Tuesday, April 17, 2007

Progress with Korean

As my last post indicated, the efforts with Korean for the Learn a Language in Six Weeks are a struggle. But thanks to the wonderful world of blogs, things are going much better. For the first three days, all I could learn was annyeong haseyo. Everything else dropped as fast as it was learned. There were two problems:

My attitude.

My approach.

First, attitude. I came across this post from The Linguist about boatbuilding and motivation, which quoted one of my favorite authors, Saint-Exupéry:
If you want to build a ship, don’t drum up people to collect wood and don’t assign them tasks and work, but rather teach them to long for the endless immensity of the sea.
It was time to stop buying books and looking at them and start getting motivated. I made up a little story in my head. Two spies were leaving the airport in Seoul. One was there to facilitate secret negotiations between the US and an opposition faction.

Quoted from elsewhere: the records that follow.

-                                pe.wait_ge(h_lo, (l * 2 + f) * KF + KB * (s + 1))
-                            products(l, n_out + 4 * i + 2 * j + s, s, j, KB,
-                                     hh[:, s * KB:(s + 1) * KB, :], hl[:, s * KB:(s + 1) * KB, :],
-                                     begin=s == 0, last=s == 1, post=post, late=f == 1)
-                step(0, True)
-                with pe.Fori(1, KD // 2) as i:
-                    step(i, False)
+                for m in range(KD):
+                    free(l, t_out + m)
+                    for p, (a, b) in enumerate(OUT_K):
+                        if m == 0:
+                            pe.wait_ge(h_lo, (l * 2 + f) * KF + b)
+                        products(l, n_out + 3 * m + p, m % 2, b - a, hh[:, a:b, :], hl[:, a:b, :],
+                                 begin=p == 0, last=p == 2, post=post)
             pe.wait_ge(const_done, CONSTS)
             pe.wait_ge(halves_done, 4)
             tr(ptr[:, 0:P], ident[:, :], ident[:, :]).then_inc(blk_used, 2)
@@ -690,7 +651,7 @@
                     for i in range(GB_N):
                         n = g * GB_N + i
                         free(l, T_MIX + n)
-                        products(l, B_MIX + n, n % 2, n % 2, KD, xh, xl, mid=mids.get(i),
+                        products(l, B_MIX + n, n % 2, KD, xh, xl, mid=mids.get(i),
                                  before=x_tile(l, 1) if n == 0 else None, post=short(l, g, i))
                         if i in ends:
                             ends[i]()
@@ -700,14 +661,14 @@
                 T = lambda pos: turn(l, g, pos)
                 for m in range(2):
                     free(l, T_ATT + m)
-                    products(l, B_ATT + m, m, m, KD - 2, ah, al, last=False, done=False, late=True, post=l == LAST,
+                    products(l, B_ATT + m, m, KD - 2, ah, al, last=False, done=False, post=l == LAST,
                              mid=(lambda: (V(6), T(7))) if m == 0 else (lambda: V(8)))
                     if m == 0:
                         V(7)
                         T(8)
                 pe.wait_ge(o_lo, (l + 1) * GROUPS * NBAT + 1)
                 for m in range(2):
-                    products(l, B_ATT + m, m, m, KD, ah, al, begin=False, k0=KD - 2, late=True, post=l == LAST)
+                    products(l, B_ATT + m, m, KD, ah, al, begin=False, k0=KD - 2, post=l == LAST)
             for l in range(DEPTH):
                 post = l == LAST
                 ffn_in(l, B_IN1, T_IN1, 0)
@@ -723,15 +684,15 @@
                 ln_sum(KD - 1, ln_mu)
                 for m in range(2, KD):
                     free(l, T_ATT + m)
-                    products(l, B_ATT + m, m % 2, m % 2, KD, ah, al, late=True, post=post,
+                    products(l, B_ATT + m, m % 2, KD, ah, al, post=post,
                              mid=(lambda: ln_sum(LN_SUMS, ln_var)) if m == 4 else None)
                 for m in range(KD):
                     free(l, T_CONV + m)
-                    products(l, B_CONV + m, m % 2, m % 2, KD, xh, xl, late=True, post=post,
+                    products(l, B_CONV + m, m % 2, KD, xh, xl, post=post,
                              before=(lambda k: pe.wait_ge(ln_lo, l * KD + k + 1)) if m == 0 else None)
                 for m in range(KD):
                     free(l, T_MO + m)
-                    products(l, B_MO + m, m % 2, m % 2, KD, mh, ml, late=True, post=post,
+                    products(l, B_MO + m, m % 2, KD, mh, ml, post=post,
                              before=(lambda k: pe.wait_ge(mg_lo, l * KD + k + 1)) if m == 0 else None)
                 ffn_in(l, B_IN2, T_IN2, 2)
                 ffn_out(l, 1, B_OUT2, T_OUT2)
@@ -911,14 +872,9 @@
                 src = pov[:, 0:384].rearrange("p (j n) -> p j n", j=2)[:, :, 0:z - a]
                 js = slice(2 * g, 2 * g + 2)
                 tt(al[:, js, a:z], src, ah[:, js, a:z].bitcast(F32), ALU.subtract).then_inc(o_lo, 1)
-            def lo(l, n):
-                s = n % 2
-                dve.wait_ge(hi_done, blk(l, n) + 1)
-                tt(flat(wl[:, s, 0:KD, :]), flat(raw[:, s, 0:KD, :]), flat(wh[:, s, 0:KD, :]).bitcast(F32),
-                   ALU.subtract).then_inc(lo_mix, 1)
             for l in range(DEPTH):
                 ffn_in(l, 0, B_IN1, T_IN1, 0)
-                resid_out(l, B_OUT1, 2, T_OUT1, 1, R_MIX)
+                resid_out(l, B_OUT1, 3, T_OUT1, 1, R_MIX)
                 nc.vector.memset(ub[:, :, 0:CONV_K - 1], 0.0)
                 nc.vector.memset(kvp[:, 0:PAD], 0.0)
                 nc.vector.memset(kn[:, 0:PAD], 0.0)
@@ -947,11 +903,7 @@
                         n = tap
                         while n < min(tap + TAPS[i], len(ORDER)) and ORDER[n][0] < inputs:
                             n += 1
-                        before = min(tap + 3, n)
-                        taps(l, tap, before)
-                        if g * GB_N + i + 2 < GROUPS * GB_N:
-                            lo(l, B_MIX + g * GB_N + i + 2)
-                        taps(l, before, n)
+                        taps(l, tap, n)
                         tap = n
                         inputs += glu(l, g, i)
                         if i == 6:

The other was there to stop her. They left the airport and got into cabs, him trying to figure out where she was going and her how to give the slip. Both communicating with cabbies in Korean. Both of them had to settle for speaking a broken Korean to which I can still only aspire, but with a phrasebook and plotpoints I had a vision of what to do with the language that kept me looking at Korean, instead of my watch. Though it would be better if Grisham would just write a novel about someone in Korea, like he did with Italy and The Broker.

Second, approach. Korean is unlike any language I've learned, or at least as far as I can tell. The same has been true of Latin, German, Turkish and Mandarin at different times, so that's fine. But the resources for Korean, let's be candid, aren't very good. So I was delighted when I got to Aspiring Polyglot and found this link to 10,000 sentences (at AllJapaneseAlltheTime.com) I needed a better sense of how Korean works, and everything I find wants to tell me enough verb forms to illustrate the politeness thing, but not enough to get a comprehensive picture. Or to give enough vocabulary that you can't keep track of it, but not enough to make those creative sentences that stick with you. So instead I've been making my own sentence guide. I'm up to twenty-five sentences that I can read aloud from Korean script (all copied from Making out in Korean), and while I'm no closer to suddenly speaking fluently, I've got that all important content floating around in my mind. Hopefully, by the end of the weekend, I'll be closer to 100 sentences and a real basis for starting to do something with this language. I'm much more optimistic about the learnability of Korean, then, than I was the last time I posted.

One important point: While I'm glad for the entries at The Linguist, Aspiring Polyglot and AllJapaneseAlltheTime, I didn't exactly follow the advice or recommendations of any of them. Instead, I modified it a bit to fit my current goals and circumstances. Remember that the best method for learning languages is the one that works for you. So follow the advice of the systems and the pros and your fellow language buffs - there's good advice out there - but remember that you're not trying to test a language system, you're trying to learn a language. If something isn't working for you, it isn't you, it's a clash between you and the system that means it's time to try something new or at least a new variation.